Females with Fabry disease (FD) often have a milder phenotype, later symptom onset, and slower disease progression than males, causing delayed diagnosis and undertreatment. A survey was conducted at nine Italian FD centers to evaluate routine management of females with FD; results were discussed at a meeting of eleven Italian specialists and recommendations developed. Of the 227 females managed by the physicians surveyed, 85% were diagnosed through family screening and 38.5% were symptomatic at presentation. Female patients usually underwent cardiac, renal, and neurologic monitoring, and measurement of plasma lyso-globotriaosylsphingosine (Gb3) levels at 6- or 12-month intervals. Treatment was initiated in 54%, mostly enzyme replacement therapy. Experts recommended screening all female relatives of index cases and evaluating all potentially affected organ systems.
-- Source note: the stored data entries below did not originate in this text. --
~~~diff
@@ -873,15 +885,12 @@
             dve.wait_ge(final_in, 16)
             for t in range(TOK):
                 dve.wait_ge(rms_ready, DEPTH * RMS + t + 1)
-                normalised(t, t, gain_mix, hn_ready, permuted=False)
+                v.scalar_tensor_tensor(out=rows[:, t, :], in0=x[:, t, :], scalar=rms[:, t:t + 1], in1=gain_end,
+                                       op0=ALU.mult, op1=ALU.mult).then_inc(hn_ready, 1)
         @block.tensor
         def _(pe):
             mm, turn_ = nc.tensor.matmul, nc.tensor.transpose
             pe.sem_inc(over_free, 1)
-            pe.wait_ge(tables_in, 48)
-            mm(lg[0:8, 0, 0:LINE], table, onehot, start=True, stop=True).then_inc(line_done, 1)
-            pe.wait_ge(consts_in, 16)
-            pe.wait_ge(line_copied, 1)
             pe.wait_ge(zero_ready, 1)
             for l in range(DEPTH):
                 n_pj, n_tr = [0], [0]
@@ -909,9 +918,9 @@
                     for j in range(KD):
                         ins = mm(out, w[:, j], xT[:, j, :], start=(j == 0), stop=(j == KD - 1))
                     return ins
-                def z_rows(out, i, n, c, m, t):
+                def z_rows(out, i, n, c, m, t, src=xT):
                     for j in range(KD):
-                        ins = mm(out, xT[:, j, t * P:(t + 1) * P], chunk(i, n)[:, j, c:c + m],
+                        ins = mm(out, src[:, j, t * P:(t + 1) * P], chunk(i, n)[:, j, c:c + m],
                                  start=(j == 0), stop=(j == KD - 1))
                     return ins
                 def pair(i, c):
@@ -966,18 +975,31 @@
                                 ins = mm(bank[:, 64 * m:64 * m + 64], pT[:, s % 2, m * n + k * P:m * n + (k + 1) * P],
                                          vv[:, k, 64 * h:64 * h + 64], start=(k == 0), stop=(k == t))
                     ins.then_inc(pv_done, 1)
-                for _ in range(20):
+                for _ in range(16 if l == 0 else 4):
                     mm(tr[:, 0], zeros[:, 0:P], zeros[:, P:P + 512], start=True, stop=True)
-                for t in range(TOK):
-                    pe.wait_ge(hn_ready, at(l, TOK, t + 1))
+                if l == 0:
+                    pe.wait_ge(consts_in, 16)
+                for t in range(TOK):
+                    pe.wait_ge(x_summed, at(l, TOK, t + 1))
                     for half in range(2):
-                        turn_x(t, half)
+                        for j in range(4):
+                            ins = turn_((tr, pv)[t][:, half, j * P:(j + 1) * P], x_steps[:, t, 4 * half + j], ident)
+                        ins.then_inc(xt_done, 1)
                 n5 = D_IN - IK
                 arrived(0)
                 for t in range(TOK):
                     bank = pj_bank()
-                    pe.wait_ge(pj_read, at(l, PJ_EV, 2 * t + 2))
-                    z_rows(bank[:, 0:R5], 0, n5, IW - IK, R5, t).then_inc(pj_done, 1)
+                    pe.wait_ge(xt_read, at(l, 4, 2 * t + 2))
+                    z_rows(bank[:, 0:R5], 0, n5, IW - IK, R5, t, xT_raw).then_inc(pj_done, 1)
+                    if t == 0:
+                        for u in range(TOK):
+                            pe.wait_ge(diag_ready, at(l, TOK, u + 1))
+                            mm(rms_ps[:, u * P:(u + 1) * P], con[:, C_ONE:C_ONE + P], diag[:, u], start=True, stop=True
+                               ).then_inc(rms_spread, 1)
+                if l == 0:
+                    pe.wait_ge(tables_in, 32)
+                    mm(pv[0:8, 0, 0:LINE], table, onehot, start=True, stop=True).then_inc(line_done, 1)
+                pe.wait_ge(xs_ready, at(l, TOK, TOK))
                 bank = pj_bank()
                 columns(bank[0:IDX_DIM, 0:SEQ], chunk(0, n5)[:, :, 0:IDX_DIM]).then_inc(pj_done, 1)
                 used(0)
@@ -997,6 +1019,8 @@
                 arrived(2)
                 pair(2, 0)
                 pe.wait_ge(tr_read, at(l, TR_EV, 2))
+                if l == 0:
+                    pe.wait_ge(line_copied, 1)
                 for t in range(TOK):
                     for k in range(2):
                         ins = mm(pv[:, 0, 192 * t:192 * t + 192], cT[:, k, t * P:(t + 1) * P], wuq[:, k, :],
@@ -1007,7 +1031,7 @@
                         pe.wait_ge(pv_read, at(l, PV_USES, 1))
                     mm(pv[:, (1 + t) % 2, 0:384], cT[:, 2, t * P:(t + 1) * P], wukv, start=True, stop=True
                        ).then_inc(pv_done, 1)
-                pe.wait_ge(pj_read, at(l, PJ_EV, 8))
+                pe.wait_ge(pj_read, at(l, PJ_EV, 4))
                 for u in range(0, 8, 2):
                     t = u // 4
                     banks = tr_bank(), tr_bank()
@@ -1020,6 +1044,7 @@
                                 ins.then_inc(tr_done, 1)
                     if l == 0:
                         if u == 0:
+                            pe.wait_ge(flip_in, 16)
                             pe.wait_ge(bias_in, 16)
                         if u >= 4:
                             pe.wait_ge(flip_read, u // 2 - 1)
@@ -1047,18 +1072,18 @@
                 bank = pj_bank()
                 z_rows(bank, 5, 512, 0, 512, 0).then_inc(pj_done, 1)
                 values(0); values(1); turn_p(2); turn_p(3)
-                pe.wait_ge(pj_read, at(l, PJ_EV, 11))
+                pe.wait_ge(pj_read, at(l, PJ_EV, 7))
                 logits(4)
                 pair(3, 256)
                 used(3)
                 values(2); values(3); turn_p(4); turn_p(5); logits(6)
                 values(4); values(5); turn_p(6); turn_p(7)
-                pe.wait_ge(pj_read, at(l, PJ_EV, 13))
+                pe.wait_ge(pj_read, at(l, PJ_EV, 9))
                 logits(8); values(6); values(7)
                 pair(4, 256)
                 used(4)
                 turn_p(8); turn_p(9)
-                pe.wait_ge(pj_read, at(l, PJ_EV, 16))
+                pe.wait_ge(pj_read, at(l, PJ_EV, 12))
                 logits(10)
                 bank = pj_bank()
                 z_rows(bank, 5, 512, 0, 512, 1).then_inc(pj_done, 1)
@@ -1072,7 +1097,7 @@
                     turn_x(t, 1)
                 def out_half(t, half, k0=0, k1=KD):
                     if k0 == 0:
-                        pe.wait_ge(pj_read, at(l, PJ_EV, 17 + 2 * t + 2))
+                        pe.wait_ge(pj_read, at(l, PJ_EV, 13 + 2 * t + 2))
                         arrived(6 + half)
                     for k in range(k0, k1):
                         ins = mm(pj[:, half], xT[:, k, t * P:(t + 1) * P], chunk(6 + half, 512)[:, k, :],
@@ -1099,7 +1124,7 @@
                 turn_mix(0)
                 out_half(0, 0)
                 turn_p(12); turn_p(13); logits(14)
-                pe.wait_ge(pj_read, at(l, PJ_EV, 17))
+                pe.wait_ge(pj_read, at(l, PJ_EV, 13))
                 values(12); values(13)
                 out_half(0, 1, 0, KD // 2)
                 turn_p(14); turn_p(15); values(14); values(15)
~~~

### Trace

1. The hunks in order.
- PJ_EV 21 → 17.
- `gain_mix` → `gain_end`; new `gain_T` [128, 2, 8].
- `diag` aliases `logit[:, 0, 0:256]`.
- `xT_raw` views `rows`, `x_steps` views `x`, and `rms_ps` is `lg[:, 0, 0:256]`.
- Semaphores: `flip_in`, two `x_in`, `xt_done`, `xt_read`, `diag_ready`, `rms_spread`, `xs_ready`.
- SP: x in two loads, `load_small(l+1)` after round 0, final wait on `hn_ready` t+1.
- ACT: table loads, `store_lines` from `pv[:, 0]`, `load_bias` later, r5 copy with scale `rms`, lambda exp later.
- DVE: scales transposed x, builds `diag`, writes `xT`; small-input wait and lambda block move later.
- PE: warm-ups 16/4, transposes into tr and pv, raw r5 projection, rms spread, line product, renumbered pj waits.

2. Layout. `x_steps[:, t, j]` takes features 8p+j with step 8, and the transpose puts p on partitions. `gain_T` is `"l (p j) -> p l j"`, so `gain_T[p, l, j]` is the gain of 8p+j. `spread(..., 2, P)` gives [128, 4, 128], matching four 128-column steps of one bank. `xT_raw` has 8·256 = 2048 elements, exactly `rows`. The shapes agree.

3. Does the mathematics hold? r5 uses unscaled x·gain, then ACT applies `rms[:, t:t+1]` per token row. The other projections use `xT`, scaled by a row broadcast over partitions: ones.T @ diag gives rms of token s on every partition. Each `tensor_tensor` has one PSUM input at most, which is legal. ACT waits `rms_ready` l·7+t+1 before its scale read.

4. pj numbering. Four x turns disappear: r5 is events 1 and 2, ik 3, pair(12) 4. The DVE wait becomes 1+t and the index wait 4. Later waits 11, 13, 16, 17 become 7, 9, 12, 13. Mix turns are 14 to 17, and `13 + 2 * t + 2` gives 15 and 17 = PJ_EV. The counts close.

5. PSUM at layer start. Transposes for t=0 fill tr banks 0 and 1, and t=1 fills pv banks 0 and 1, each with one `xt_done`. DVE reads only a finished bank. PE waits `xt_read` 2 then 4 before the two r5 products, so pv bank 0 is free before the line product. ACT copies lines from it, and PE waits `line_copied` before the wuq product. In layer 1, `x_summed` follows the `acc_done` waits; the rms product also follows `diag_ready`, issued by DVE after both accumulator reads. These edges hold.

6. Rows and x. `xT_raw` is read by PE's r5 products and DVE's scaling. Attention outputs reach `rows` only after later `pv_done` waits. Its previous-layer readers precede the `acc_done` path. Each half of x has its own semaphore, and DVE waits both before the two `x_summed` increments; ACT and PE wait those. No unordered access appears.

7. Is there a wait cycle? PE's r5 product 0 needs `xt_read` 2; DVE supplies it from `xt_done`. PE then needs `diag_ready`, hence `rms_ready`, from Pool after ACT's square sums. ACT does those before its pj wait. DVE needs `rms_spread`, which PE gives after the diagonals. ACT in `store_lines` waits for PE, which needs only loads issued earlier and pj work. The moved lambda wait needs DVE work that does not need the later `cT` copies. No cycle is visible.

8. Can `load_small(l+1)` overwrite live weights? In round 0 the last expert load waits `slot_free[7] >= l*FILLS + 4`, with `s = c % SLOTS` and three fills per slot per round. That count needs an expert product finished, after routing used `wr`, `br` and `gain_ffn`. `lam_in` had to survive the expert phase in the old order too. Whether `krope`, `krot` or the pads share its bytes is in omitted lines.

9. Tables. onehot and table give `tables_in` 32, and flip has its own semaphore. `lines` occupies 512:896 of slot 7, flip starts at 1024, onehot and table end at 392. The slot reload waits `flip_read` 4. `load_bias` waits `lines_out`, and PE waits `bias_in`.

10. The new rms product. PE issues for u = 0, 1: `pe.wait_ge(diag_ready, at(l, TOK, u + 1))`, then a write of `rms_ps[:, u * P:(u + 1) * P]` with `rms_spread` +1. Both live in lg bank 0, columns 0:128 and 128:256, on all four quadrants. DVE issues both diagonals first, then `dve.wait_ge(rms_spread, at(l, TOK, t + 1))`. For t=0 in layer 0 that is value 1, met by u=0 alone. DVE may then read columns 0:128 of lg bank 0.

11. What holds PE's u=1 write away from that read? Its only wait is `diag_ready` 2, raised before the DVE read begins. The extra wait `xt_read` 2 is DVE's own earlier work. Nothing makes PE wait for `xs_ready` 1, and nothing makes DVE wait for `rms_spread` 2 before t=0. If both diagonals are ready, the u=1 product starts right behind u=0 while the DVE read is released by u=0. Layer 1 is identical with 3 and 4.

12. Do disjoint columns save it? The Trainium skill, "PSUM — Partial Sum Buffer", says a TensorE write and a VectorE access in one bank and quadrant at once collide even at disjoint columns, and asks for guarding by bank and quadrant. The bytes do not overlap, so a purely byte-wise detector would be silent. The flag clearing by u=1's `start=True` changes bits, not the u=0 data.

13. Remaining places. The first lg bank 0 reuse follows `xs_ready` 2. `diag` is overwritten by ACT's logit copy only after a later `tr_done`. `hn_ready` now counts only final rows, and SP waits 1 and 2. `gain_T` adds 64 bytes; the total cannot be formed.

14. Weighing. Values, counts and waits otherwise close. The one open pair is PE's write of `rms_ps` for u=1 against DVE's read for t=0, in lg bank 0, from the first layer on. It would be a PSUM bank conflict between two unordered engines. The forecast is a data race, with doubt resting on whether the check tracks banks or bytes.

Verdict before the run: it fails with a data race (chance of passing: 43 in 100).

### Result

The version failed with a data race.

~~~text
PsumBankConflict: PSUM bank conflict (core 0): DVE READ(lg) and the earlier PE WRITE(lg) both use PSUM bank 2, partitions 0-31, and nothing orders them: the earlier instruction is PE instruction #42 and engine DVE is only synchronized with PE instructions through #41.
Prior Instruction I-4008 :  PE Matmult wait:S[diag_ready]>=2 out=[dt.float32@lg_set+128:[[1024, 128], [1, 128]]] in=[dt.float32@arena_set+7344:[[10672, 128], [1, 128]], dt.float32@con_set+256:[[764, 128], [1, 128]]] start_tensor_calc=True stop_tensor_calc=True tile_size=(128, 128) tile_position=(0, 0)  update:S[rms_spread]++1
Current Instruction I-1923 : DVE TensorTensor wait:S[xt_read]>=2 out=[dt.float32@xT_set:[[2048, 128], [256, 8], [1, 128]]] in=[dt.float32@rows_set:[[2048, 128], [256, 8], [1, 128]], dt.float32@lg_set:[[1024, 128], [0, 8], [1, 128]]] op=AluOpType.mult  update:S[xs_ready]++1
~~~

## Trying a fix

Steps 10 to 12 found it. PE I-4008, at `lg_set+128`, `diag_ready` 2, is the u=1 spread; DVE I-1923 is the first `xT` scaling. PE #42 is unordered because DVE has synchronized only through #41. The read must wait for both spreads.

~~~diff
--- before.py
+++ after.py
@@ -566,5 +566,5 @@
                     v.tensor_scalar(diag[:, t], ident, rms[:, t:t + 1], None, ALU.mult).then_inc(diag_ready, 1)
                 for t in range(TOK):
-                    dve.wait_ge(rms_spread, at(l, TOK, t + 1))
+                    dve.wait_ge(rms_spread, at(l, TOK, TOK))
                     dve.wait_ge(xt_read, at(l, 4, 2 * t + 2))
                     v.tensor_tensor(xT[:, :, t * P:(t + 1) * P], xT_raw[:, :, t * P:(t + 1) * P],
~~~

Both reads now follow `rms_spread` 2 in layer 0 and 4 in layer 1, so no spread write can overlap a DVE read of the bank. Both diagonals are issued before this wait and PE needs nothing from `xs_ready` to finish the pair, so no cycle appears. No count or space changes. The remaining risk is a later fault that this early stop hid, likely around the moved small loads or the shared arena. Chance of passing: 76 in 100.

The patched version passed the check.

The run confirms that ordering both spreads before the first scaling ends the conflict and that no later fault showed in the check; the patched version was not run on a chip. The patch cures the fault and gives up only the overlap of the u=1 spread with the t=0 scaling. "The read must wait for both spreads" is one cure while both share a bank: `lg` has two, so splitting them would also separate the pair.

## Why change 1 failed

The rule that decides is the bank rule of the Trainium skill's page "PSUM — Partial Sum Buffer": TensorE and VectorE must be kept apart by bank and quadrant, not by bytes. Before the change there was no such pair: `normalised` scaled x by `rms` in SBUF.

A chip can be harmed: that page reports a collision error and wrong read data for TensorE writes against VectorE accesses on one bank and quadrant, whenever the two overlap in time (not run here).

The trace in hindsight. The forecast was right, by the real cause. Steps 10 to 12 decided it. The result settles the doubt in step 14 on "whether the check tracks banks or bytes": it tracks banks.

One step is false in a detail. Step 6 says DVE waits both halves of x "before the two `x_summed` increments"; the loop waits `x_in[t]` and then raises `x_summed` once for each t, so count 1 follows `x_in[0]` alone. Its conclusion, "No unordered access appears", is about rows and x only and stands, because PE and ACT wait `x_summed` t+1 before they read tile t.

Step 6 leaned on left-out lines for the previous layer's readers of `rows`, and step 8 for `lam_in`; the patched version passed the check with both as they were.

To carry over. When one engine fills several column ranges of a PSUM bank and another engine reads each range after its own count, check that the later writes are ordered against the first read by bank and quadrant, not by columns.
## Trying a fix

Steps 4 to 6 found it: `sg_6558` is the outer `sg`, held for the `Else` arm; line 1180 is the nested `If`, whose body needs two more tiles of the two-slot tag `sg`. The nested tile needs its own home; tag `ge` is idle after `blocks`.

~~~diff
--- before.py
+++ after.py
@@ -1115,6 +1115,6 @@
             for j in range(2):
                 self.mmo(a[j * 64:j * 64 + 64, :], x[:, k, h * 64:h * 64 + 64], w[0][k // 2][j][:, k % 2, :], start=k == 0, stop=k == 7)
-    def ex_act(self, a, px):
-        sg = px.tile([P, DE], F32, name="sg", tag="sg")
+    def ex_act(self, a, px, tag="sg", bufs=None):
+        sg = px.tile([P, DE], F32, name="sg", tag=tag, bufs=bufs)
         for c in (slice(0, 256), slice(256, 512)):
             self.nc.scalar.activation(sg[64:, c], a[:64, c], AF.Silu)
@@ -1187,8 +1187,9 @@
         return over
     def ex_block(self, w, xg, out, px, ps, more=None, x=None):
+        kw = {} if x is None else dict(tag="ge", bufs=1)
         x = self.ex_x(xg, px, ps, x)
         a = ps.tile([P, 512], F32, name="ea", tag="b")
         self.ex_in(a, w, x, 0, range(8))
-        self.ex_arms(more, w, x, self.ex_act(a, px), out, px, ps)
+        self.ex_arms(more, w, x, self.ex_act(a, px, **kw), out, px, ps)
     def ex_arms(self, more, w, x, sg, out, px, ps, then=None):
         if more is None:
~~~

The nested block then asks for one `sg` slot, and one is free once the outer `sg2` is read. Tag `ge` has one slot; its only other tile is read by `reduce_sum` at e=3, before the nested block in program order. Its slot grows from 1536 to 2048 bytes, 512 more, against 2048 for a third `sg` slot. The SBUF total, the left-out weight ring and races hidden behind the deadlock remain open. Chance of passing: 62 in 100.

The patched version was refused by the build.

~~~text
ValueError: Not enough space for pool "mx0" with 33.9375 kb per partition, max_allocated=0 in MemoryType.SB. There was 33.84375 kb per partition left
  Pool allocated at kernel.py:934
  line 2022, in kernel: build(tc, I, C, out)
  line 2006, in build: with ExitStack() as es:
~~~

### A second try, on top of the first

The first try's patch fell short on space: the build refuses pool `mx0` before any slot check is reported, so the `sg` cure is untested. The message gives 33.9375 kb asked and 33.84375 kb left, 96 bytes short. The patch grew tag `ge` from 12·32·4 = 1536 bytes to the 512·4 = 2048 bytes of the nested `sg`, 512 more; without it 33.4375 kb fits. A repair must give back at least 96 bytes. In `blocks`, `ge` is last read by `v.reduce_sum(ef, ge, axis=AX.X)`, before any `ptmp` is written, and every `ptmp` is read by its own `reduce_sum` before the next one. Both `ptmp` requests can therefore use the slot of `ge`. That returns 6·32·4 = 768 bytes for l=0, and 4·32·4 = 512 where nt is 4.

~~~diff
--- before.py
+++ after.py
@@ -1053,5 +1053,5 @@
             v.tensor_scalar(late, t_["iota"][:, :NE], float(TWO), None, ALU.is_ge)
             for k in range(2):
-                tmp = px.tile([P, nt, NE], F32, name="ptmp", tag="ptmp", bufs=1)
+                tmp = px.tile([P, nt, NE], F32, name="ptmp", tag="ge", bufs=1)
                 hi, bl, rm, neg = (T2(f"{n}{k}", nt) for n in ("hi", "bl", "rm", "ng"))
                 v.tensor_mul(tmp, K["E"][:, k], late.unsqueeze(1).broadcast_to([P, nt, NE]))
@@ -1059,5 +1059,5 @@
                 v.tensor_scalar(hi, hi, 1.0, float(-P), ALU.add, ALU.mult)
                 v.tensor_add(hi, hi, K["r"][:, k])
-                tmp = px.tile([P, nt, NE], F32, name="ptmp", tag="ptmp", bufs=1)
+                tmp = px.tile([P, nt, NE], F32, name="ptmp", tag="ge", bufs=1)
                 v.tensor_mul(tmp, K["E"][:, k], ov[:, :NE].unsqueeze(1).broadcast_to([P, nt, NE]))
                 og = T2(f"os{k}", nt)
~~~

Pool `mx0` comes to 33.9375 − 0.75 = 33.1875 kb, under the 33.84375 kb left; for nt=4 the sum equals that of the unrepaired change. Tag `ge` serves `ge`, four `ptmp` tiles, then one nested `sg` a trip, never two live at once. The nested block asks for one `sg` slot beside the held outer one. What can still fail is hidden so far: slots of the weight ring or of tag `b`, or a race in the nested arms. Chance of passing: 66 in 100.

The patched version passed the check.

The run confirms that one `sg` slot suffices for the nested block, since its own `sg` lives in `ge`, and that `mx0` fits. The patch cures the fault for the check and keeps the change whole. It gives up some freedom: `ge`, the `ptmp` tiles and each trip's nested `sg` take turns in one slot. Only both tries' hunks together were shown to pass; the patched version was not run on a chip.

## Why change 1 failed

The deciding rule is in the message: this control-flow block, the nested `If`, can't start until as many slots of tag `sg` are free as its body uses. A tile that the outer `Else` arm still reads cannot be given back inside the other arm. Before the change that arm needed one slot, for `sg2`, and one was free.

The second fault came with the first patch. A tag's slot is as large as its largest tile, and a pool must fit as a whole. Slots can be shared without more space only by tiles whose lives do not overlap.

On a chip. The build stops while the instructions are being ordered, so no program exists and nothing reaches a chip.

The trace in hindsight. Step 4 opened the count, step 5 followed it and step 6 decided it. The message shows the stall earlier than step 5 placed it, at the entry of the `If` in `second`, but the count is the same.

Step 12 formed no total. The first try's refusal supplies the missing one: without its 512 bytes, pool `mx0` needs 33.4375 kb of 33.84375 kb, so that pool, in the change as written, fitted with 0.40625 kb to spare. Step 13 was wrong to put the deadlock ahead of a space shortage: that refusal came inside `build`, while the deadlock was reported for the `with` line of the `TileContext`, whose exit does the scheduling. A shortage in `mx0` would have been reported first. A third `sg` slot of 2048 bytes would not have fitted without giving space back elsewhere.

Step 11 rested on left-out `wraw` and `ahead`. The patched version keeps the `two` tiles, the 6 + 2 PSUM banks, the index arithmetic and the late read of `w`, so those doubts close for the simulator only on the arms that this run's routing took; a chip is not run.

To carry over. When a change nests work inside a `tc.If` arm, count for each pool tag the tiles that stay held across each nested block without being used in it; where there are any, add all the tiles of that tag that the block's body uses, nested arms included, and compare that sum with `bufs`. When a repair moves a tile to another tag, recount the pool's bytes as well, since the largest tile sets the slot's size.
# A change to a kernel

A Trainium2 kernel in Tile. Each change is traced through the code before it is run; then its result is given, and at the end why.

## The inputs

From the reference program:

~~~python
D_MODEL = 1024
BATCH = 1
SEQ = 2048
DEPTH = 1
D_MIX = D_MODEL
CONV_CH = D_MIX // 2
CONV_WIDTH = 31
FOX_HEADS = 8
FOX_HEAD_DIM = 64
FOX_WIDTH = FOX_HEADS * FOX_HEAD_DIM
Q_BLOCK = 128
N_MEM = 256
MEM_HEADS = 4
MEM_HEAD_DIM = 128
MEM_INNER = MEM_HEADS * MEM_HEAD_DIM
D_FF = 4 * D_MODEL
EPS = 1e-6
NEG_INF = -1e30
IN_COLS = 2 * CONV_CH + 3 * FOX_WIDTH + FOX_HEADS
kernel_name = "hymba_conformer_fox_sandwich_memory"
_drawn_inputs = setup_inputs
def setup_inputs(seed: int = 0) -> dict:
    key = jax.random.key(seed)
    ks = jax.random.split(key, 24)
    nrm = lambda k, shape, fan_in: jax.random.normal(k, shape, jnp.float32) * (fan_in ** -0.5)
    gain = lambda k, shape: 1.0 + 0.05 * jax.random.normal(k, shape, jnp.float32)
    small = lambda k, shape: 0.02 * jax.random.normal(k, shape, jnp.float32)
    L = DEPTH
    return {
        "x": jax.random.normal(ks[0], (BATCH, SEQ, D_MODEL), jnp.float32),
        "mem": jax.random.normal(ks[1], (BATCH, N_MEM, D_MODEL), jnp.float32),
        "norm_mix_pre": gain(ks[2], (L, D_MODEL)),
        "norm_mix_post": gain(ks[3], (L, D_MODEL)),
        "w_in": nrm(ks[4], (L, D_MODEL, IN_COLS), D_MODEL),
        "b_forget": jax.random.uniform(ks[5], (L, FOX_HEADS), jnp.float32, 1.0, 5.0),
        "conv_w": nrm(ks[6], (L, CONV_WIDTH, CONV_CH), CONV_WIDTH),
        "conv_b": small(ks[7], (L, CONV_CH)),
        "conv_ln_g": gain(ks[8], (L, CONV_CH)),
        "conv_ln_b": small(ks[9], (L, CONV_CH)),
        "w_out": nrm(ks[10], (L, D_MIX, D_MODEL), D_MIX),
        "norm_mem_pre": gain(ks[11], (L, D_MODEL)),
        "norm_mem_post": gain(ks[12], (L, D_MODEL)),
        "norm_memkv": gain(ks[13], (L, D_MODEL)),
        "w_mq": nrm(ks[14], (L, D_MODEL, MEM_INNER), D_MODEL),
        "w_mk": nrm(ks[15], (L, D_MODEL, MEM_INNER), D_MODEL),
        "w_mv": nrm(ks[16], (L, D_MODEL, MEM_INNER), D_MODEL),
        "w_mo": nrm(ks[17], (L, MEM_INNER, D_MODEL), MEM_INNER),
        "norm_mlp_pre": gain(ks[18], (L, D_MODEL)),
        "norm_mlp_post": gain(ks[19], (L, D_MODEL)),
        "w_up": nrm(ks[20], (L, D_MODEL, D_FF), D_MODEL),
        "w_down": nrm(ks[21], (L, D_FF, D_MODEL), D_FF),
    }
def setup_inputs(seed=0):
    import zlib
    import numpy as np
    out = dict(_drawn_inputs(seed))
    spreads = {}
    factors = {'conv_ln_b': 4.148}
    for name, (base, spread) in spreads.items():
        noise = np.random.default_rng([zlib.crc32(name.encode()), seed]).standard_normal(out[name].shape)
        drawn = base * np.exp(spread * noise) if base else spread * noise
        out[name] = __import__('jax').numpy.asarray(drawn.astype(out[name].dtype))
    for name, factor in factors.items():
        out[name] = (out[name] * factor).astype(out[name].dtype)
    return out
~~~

Diagnosis should be based on genetic analysis. Individualized monitoring of asymptomatic females must balance the need to detect organ damage while maintaining adherence. Treatment decisions should be based primarily on signs/symptoms of FD, but age, family screening results, GLA mutations, Gb3/lyso-Gb3 accumulation, and organ damage should be considered in asymptomatic females. More research on FD in females is needed and physicians should be aware of differences in the diagnosis, monitoring, and management of females vs. males with FD.